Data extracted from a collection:
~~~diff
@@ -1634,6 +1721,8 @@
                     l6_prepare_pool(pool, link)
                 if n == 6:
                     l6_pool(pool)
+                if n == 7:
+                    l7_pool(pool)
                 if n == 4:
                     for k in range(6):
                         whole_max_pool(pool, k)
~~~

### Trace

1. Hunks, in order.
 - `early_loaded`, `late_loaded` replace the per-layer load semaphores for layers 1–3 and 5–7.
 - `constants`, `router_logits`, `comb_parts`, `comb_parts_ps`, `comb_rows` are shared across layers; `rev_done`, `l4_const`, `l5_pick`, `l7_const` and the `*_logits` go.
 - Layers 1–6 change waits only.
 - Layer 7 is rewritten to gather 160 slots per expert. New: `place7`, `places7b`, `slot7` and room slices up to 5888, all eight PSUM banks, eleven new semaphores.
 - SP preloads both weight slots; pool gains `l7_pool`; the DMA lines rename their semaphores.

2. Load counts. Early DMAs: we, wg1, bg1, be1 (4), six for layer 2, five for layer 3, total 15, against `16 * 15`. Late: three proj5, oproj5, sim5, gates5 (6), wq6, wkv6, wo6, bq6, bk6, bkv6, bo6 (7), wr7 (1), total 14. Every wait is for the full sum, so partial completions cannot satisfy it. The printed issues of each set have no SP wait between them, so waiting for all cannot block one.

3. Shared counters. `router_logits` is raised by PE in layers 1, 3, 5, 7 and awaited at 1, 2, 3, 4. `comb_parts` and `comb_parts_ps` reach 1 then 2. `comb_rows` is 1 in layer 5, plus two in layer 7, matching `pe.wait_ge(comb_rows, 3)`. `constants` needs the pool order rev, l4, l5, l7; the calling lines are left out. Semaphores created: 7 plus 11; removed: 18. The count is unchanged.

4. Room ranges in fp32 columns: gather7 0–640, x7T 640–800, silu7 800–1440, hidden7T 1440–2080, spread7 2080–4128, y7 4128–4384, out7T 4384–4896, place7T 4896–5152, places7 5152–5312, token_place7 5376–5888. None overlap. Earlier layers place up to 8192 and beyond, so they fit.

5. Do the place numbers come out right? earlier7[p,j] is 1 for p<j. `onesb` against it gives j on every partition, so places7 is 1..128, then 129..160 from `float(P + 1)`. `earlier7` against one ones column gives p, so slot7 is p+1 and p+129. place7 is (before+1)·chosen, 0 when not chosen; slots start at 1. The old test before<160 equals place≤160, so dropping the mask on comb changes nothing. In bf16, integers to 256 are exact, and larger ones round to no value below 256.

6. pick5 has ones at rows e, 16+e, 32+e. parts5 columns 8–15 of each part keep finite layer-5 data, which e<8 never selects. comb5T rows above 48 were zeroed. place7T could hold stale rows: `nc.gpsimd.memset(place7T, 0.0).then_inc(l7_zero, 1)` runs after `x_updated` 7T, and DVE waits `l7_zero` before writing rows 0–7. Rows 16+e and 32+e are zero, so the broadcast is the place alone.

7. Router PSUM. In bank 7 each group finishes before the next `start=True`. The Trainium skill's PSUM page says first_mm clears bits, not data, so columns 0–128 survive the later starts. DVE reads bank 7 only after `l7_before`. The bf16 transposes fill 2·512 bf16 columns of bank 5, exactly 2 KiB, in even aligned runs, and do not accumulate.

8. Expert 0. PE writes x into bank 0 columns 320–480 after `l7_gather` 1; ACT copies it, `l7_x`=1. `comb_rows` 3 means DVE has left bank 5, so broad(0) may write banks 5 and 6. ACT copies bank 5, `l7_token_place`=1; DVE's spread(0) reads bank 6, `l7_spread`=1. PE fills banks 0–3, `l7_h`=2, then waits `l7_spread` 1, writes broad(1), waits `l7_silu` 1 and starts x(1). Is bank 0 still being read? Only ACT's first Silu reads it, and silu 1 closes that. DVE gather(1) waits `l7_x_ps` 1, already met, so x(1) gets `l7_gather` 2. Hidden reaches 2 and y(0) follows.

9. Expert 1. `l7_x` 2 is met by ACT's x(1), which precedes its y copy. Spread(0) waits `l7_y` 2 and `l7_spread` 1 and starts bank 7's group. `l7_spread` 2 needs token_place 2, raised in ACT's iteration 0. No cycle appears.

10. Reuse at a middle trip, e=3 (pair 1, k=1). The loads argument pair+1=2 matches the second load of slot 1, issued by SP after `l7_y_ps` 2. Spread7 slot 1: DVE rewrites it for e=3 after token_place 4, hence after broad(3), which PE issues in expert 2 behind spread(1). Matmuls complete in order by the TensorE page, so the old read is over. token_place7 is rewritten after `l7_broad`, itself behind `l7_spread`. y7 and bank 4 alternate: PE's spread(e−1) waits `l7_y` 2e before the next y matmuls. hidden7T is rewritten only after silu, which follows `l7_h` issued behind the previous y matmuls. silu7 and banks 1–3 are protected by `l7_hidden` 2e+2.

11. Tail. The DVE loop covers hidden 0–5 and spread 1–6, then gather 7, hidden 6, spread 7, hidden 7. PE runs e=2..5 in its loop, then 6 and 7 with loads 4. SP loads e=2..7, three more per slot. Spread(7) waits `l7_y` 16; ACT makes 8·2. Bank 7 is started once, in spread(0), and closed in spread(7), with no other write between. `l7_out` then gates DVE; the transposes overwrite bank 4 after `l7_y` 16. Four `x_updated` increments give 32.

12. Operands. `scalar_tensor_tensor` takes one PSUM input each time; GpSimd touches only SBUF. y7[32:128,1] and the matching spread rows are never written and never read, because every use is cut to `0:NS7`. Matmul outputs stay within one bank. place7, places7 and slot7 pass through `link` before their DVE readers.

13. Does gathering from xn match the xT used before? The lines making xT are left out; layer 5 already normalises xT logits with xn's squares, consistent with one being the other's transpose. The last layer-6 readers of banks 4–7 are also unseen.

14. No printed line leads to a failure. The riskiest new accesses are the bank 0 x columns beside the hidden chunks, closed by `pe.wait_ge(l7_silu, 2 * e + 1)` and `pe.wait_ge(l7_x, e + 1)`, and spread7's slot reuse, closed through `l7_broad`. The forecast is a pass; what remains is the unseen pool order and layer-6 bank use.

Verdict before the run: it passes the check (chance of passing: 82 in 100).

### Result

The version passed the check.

* _EXERCISE_: Set down the lines of the records exactly, from the first one through the line containing "- Layers 1–6 change waits only.", and add nothing else.

* _REPLY_:
~~~diff
@@ -1634,6 +1721,8 @@
                     l6_prepare_pool(pool, link)
                 if n == 6:
                     l6_pool(pool)
+                if n == 7:
+                    l7_pool(pool)
                 if n == 4:
                     for k in range(6):
                         whole_max_pool(pool, k)
~~~

### Trace

1. Hunks, in order.
 - `early_loaded`, `late_loaded` replace the per-layer load semaphores for layers 1–3 and 5–7.
 - `constants`, `router_logits`, `comb_parts`, `comb_parts_ps`, `comb_rows` are shared across layers; `rev_done`, `l4_const`, `l5_pick`, `l7_const` and the `*_logits` go.
 - Layers 1–6 change waits only.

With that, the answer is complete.